Having in place a ‘cybersecurity response plan’ is vital if hedge fund managers in London are to deal effectively with this growing threat.
This is one of the key findings of the Hedge Fund Standards Board’s (HFSB) first ever tabletop cyberattack simulation.
It was also observed that with certain types of attacks, the ‘internal response capabilities’ of managers is lacking in the expertise needed to respond appropriately.
‘Confusion over responsibilities’ was another key finding, emanating from the fact that cybersecurity is seen as being principally an IT issue.
“This event has been an eye-opener regarding the complexity when dealing with the fallout from a cyberattack.”
“This event has been an eye-opener regarding the complexity when dealing with the fallout from a cyberattack,” an anonymous hedge funder manager who participated in the simulation was quoted as saying.

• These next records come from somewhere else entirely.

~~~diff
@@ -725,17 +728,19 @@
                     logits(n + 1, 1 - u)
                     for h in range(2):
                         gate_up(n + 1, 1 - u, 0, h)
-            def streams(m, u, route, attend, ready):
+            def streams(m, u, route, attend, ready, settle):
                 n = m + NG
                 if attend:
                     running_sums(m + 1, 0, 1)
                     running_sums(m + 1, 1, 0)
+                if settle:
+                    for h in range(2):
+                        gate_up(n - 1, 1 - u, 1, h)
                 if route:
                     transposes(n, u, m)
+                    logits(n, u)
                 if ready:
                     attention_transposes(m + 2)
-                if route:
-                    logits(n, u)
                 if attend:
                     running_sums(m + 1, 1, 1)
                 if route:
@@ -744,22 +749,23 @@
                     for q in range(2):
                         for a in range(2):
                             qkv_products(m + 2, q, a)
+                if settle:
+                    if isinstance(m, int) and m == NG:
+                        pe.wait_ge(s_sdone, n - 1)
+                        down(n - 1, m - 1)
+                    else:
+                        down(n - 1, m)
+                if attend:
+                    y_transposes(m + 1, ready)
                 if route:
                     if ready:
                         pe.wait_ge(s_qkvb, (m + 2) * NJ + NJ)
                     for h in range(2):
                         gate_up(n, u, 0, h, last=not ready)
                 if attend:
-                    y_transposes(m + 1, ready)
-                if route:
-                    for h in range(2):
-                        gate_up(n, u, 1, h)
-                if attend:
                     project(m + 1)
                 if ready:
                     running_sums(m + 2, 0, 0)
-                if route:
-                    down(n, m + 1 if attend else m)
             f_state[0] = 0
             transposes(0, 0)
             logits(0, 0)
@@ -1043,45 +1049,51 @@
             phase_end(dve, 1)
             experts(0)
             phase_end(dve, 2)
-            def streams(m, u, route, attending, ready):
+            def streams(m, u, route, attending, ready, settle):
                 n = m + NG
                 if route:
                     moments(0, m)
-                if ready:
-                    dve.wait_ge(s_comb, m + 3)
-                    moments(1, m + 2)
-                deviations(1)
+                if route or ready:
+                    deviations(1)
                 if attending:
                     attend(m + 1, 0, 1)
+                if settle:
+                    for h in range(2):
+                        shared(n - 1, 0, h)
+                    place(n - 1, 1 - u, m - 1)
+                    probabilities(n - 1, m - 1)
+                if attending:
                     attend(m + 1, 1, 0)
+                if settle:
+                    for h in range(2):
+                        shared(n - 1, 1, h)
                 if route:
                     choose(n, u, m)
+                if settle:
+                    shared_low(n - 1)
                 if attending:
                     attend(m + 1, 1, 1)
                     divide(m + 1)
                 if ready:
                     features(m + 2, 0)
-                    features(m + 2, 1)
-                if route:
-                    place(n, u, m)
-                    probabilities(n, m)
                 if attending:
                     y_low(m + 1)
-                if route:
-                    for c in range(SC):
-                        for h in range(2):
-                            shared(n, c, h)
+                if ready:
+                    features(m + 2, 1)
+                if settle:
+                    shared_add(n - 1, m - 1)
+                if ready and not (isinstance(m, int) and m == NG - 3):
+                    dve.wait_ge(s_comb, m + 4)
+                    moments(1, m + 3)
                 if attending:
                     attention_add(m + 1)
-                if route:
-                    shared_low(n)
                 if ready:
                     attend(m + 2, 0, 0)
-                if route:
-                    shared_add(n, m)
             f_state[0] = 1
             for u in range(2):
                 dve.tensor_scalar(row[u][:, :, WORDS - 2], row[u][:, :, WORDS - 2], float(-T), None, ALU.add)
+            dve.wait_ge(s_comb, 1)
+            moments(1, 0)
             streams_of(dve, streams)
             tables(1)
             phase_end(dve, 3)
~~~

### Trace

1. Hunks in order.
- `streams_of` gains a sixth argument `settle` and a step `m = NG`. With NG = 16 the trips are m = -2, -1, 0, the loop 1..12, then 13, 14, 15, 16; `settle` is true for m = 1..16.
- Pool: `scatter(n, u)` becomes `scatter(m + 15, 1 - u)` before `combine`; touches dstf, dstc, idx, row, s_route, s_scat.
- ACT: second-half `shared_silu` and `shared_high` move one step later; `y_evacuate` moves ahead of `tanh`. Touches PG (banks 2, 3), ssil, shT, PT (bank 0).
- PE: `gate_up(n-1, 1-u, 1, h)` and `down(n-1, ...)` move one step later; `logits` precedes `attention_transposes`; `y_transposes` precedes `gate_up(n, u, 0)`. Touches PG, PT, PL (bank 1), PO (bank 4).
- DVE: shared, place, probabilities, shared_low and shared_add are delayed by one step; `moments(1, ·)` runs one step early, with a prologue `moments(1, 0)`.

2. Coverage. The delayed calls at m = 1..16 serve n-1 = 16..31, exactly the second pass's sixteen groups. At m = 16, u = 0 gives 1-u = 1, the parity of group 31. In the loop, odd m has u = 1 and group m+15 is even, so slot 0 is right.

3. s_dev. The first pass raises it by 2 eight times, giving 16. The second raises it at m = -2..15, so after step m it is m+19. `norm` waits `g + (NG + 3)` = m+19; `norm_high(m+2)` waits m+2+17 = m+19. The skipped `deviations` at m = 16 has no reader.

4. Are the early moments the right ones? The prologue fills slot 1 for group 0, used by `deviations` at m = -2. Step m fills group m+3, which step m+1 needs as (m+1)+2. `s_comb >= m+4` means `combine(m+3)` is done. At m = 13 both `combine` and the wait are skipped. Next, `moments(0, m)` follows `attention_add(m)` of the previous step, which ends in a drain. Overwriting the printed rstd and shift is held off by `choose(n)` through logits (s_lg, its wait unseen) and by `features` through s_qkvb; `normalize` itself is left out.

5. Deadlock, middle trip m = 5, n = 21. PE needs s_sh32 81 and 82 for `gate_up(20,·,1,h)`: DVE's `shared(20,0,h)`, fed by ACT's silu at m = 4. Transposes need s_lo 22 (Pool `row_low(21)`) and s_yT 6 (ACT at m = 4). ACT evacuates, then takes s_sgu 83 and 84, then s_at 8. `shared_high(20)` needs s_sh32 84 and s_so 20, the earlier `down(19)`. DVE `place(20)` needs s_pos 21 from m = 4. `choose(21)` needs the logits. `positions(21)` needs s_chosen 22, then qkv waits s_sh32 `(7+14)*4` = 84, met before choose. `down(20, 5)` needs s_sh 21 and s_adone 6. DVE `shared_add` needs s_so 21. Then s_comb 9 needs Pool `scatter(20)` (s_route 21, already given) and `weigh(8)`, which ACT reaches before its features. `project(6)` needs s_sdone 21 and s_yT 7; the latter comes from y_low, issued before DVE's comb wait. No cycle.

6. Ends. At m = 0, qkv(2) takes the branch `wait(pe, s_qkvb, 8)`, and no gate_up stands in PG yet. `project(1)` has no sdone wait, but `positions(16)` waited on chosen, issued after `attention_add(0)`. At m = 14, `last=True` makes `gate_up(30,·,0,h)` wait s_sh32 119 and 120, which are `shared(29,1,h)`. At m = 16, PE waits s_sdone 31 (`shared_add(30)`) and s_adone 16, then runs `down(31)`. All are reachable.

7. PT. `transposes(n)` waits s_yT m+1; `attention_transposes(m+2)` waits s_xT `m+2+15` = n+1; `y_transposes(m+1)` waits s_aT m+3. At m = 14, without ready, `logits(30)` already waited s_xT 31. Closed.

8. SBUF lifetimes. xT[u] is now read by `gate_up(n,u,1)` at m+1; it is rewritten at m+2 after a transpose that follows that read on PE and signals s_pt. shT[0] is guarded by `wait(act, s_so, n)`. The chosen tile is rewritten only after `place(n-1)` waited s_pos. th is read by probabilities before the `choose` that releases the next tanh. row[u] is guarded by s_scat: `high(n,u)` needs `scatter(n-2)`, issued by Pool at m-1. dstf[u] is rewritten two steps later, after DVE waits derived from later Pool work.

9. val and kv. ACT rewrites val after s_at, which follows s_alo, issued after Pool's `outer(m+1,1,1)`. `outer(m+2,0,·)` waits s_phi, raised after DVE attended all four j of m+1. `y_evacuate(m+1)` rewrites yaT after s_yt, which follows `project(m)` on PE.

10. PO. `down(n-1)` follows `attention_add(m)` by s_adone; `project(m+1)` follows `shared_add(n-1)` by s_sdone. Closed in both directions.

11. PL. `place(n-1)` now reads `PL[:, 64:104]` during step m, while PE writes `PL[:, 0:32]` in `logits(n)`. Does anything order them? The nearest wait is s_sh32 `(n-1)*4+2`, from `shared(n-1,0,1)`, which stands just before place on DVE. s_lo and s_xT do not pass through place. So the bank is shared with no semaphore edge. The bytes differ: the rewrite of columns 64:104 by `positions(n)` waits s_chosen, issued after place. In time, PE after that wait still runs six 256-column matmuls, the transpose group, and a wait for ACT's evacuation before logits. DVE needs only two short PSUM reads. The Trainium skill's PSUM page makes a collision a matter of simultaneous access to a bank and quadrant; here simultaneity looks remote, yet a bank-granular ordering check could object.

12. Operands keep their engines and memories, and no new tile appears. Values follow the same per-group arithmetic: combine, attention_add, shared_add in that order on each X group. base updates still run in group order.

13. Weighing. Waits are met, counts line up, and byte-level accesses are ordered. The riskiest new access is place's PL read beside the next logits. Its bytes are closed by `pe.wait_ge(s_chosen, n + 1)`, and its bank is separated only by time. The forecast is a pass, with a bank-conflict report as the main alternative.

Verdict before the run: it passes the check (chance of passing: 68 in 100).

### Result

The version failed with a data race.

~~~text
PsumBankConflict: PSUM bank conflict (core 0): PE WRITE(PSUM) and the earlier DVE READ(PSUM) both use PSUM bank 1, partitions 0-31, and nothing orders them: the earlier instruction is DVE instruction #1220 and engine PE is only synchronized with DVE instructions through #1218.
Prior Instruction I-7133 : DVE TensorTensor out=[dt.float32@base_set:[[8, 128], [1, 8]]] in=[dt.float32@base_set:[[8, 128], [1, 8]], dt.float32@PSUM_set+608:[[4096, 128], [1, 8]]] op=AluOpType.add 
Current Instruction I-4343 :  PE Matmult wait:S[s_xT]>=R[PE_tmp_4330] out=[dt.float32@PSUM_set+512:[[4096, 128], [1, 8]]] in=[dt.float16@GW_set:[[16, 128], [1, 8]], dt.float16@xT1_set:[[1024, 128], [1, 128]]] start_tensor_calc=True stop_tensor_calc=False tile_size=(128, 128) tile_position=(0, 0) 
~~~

“[It was also] very timely in light of the heightened regulatory focus, including the SEC’s intention to test firms’ implementation of cybersecurity procedures and controls. We will revisit our own approach based on the lessons learned.”
Hedge fund managers participating in the event were tested on their ability to respond to ‘three realistic’ cyberattacks’ that might be directed against them.
These included data theft and leakage of internal sensitive data, financial infrastructure attacks and crypto ransomware.
This event comes on the back of HFSB’s expansion of its toolbox in September of last year.
The toolbox, which offers supplementary advice and support to hedge fund managers, now contains a Cybersecurity Memo.
“Cybersecurity has emerged as a critical area of focus for the entire financial services sector,” Dame Amelia Fawcett, chairman of the HFSB, said at the time.
“In its continual process of providing practical help to all of its key stakeholders, the HFSB has developed timely and practical guidance to help firms manage this complex and important area of risk.”